Whatever happened in reality between her and the men who influenced her there seems to have been an outpouring of poems in her mid thirties. She wrote 366 poems in 1862 alone. Many of these are of a passionate nature representing what James Reeves (1959) has called ’love frozen by the supreme act of renunciation in a moment of ecstasy’. The mystery lies in precisely what it was that she was renouncing. The paradox is that she was increasingly timid and self effacing in person but bold in her writing. Allen Tate (1948) comments that she ‘mastered life by rejecting it’ and that she should not be the object of our pity since she was a ‘wholly dedicated and fulfilled poet’. In many of her works it is possible to trace the idea of a figure who has been dubbed the mysterious ‘Master’. She left several letters addressed to him. It has been suggested that this could be an unattainable and composite being, possibly representing a kind of Christian Muse. It is debateable whether or not any of the men whom she knew could be directly related to this figure.

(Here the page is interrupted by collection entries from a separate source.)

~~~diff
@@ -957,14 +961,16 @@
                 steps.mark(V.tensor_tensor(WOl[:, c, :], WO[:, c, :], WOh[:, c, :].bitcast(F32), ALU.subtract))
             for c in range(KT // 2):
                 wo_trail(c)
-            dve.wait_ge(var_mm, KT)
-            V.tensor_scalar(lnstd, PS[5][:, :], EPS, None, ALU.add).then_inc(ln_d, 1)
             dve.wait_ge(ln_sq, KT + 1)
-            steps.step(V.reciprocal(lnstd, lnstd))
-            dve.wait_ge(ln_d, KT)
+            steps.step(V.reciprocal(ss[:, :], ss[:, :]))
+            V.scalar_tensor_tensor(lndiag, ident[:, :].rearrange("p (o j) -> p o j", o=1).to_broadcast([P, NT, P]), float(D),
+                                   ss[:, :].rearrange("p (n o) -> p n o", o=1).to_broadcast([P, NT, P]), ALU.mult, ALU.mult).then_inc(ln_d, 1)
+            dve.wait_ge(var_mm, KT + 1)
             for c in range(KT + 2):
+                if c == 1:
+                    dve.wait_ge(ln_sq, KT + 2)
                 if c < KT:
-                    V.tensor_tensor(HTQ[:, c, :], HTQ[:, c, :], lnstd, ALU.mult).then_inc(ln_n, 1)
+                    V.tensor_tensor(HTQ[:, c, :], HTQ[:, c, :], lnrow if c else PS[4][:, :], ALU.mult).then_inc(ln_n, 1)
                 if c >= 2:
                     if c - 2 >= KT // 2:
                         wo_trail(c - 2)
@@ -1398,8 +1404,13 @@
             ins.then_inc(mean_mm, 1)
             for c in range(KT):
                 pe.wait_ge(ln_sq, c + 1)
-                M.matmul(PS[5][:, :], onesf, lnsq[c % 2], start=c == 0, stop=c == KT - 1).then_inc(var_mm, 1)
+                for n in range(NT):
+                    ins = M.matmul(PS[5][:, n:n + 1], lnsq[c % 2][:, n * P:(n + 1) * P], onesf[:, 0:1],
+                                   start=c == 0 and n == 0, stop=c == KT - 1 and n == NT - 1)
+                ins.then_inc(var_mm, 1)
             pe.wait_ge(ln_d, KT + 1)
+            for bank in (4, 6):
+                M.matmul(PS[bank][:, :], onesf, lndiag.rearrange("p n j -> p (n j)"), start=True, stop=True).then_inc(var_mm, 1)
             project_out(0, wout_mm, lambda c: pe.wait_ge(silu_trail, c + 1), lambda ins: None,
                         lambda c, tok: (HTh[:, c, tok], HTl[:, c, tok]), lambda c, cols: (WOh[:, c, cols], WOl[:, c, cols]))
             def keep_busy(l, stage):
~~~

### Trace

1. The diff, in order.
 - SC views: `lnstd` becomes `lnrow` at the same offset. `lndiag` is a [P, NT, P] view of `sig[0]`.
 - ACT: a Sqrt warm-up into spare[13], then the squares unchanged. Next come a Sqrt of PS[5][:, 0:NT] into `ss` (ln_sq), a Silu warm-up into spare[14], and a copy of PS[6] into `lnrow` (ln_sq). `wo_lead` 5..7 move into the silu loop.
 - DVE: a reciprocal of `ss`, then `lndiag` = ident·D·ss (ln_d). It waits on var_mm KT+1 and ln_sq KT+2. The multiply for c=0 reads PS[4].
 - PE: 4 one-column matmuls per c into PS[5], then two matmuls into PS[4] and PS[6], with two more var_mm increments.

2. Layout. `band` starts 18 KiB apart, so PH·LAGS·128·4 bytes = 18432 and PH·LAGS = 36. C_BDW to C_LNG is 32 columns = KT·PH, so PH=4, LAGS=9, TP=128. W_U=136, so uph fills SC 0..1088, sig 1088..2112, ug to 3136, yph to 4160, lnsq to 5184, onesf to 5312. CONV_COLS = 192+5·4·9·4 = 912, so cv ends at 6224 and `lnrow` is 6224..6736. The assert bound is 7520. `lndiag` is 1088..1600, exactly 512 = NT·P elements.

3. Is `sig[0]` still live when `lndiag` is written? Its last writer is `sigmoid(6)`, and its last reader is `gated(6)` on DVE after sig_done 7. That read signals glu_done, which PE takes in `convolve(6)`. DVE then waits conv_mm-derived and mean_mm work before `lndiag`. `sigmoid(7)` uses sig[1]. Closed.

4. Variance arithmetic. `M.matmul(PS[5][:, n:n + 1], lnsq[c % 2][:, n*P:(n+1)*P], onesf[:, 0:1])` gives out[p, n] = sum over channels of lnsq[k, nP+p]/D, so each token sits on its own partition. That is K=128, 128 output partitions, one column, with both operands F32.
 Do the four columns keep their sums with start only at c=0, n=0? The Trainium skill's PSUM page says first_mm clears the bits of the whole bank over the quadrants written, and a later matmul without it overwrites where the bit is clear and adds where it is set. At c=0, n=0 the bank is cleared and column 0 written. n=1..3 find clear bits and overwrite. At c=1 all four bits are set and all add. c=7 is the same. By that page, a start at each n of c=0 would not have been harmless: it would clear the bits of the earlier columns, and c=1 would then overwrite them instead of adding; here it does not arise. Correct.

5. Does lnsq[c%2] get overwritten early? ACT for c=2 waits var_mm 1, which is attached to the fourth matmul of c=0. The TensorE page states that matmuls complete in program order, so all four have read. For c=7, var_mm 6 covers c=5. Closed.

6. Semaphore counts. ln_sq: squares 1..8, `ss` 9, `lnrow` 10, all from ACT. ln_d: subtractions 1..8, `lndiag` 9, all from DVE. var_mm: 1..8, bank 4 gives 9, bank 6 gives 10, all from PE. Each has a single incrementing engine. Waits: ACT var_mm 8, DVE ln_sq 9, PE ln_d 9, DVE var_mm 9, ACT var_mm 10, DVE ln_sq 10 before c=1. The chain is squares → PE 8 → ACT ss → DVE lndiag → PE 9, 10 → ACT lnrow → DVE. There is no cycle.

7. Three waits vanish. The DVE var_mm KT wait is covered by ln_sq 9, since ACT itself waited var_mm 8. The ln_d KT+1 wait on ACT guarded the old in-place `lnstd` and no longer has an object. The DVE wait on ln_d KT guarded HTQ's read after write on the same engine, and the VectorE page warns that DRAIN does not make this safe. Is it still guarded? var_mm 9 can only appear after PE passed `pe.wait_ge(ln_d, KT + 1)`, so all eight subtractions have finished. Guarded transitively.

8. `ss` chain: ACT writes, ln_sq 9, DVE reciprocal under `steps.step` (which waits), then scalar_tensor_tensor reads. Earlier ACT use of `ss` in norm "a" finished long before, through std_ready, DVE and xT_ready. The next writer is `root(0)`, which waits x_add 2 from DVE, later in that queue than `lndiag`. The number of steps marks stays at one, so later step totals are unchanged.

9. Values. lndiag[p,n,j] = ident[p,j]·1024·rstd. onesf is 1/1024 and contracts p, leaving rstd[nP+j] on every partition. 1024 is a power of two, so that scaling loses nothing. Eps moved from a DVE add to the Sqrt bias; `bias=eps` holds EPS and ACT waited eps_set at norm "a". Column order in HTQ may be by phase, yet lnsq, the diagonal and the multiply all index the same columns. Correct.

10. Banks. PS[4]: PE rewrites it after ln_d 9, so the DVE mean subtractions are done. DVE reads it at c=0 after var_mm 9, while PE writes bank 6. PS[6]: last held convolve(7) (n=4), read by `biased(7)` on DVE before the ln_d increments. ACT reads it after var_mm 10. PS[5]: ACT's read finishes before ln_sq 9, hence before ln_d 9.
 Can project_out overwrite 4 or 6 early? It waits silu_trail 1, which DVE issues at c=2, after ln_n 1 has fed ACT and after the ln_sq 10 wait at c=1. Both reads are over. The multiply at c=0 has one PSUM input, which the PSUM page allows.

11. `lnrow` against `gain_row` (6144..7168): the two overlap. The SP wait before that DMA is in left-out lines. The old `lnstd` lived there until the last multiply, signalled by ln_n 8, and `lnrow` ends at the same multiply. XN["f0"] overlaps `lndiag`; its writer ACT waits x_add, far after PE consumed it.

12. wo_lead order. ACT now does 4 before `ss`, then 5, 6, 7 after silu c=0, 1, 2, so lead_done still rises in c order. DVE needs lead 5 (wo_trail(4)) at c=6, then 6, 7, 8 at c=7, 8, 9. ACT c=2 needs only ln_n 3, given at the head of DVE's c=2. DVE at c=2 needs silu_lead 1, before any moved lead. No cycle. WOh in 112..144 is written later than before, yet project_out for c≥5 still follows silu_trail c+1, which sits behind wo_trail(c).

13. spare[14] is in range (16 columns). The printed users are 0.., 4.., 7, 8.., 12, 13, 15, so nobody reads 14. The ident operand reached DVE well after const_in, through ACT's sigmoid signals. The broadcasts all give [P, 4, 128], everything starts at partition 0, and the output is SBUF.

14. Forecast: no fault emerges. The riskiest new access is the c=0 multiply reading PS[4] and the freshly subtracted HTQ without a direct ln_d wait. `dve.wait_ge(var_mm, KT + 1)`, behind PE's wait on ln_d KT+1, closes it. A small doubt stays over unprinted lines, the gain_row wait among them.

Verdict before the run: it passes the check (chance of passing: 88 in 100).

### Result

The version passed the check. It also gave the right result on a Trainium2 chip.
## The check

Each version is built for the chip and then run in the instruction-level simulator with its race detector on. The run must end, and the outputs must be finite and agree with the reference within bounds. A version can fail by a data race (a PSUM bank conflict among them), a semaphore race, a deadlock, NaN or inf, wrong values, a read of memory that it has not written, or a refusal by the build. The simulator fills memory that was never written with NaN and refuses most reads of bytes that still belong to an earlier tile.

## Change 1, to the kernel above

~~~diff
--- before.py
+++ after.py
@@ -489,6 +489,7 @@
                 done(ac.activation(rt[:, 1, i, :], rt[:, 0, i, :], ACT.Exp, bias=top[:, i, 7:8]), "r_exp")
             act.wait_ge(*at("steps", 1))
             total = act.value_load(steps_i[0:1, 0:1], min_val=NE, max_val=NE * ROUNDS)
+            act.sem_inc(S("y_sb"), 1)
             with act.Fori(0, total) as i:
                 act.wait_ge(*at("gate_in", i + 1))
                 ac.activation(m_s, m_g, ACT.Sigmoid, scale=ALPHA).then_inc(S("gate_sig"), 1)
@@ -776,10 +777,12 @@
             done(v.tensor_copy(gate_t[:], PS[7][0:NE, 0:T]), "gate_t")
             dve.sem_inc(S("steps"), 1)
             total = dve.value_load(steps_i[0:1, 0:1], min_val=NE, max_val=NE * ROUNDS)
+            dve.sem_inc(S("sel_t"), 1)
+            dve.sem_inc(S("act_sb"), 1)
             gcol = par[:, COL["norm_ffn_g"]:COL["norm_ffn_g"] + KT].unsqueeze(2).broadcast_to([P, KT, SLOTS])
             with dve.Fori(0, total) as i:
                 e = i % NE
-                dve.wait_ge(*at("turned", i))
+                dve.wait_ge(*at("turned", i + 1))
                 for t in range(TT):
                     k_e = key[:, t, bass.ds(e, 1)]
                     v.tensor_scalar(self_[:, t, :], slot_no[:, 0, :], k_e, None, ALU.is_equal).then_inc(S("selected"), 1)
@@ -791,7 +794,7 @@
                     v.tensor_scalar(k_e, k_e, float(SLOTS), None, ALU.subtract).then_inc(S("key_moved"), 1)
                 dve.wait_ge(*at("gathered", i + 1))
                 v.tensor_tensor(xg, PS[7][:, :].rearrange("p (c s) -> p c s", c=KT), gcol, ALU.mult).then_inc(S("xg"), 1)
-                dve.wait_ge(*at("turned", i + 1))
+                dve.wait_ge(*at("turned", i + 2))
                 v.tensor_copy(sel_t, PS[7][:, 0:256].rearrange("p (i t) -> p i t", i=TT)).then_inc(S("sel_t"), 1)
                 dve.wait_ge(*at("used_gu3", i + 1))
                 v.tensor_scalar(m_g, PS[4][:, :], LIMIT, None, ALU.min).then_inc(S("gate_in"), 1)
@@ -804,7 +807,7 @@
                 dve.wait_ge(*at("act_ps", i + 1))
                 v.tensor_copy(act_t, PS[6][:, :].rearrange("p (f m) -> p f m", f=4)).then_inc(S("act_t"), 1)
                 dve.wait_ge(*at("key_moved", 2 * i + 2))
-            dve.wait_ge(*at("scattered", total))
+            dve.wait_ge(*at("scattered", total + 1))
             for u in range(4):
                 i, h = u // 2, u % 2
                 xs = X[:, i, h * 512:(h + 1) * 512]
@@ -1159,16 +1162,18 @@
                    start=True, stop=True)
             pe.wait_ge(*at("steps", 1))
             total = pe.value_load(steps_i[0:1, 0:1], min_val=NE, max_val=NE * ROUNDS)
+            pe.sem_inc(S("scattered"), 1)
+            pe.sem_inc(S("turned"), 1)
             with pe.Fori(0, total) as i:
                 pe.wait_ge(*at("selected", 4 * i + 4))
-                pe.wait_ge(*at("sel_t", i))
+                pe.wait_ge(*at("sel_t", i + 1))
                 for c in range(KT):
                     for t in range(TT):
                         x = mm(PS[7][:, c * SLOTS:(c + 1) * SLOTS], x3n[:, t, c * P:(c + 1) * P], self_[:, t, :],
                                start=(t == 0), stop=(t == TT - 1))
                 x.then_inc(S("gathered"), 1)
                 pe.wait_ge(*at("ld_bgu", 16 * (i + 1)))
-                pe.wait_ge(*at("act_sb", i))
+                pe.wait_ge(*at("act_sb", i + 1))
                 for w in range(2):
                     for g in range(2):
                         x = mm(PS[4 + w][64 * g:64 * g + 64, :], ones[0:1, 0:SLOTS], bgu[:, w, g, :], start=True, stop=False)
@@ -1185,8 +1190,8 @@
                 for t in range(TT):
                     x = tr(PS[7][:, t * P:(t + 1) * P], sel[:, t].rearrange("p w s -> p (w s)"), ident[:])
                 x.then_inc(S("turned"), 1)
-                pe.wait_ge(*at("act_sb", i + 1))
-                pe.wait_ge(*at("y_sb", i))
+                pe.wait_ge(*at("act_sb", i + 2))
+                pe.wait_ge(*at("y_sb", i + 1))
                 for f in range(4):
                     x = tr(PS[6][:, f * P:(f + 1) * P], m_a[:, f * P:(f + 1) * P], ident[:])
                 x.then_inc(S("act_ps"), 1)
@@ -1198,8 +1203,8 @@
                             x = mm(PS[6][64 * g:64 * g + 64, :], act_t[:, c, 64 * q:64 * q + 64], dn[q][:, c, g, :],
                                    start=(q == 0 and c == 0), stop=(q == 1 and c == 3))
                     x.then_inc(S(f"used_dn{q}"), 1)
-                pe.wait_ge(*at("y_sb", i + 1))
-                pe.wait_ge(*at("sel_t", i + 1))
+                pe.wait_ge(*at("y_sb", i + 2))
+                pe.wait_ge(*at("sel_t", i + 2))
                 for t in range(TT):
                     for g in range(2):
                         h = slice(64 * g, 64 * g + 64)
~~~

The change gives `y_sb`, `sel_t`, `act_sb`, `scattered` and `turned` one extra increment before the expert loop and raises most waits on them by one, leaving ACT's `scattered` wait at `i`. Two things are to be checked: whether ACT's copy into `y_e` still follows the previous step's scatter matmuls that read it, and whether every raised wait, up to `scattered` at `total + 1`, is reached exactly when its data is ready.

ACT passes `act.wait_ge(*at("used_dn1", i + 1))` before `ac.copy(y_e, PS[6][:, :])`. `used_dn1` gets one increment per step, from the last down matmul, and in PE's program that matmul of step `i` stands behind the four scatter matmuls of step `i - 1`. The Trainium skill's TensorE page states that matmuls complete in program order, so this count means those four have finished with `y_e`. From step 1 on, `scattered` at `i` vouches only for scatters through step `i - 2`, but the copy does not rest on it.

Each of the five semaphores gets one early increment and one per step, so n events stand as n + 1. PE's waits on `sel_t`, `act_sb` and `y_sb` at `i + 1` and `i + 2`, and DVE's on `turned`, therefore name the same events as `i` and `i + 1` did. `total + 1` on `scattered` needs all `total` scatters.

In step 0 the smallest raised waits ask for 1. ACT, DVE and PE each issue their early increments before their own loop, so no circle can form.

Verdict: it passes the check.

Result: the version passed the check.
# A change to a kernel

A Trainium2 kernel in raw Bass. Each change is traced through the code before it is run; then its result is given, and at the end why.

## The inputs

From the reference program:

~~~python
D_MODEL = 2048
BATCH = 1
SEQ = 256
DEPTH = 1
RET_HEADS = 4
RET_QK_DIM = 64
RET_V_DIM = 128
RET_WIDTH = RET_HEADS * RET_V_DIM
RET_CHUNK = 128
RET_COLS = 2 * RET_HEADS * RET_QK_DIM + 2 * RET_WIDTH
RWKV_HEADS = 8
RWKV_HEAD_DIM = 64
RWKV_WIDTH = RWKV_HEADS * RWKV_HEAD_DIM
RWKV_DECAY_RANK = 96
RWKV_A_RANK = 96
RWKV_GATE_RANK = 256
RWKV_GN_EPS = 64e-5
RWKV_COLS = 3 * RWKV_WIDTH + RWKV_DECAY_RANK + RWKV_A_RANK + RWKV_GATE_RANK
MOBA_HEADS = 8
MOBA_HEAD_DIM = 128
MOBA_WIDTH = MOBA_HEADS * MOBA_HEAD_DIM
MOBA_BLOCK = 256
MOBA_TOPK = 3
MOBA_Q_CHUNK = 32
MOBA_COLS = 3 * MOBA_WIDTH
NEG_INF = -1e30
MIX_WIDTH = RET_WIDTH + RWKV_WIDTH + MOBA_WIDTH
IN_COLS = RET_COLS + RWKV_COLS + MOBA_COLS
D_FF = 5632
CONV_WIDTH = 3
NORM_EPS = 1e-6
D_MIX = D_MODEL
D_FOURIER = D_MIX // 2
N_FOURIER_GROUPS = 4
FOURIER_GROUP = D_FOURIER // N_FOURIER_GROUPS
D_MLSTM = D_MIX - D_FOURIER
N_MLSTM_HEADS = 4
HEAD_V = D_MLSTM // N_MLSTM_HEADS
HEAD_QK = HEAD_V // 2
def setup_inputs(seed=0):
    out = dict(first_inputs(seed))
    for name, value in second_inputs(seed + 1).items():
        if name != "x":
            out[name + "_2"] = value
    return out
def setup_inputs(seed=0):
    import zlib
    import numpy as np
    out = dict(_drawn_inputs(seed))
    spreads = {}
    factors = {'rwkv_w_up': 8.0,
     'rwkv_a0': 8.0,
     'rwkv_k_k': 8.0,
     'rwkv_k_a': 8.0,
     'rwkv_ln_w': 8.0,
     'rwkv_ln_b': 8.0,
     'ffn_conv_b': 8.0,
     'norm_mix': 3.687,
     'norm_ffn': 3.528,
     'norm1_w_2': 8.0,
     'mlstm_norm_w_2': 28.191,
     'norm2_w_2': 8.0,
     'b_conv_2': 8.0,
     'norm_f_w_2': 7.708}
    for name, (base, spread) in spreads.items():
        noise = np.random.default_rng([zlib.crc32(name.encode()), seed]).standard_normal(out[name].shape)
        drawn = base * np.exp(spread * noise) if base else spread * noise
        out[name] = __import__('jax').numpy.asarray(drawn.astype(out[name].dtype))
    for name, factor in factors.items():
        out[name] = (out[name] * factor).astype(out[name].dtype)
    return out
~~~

In her late thirties her reclusive nature intensified. She was rarely seen outside. She preferred to speak to callers from the other side of a door rather than face to face. She took to dressing in white. She did however keep up her correspondence and would send small verses and bunches of flowers to visitors.
In the ensuing years there were many sad events: the deaths of her father, whom she greatly loved, of her mother of whom she became fond only after she became dependent after a stroke and of her favourite nephew, of typhoid. In 1877 she became friendly with Otis Lord, a widower and retired judge. They corresponded every week and shared the same literary interests. In the early 1880s, his death and that of Charles Wadsworth coupled with her brother’s marital infidelity gave her great unhappiness: ‘The Dyings have been too deep for me, and before I could raise my Heart from one, another has come’.
In the summer of 1885 she herself fainted while cooking in the kitchen. She was unconscious for several hours and her health steadily deteriorated after that. By November she was giving her brother great cause for concern. Still unwell in the following spring, she wrote what is believed to be her last brief letter, to her cousins: “Little Cousins, Called Back. Emily”. She died on 15th May 1886. The cause of death was given as Bright’s Disease, now recognised as kidney failure.
Very few of her poems were published during her lifetime. Her sister Lavinia had promised to burn all her papers after her death but had not realised that among them were nearly eighteen hundred poems. In 1890 a first volume of poems came out but it was not until the mid twentieth century that an unedited collection was published.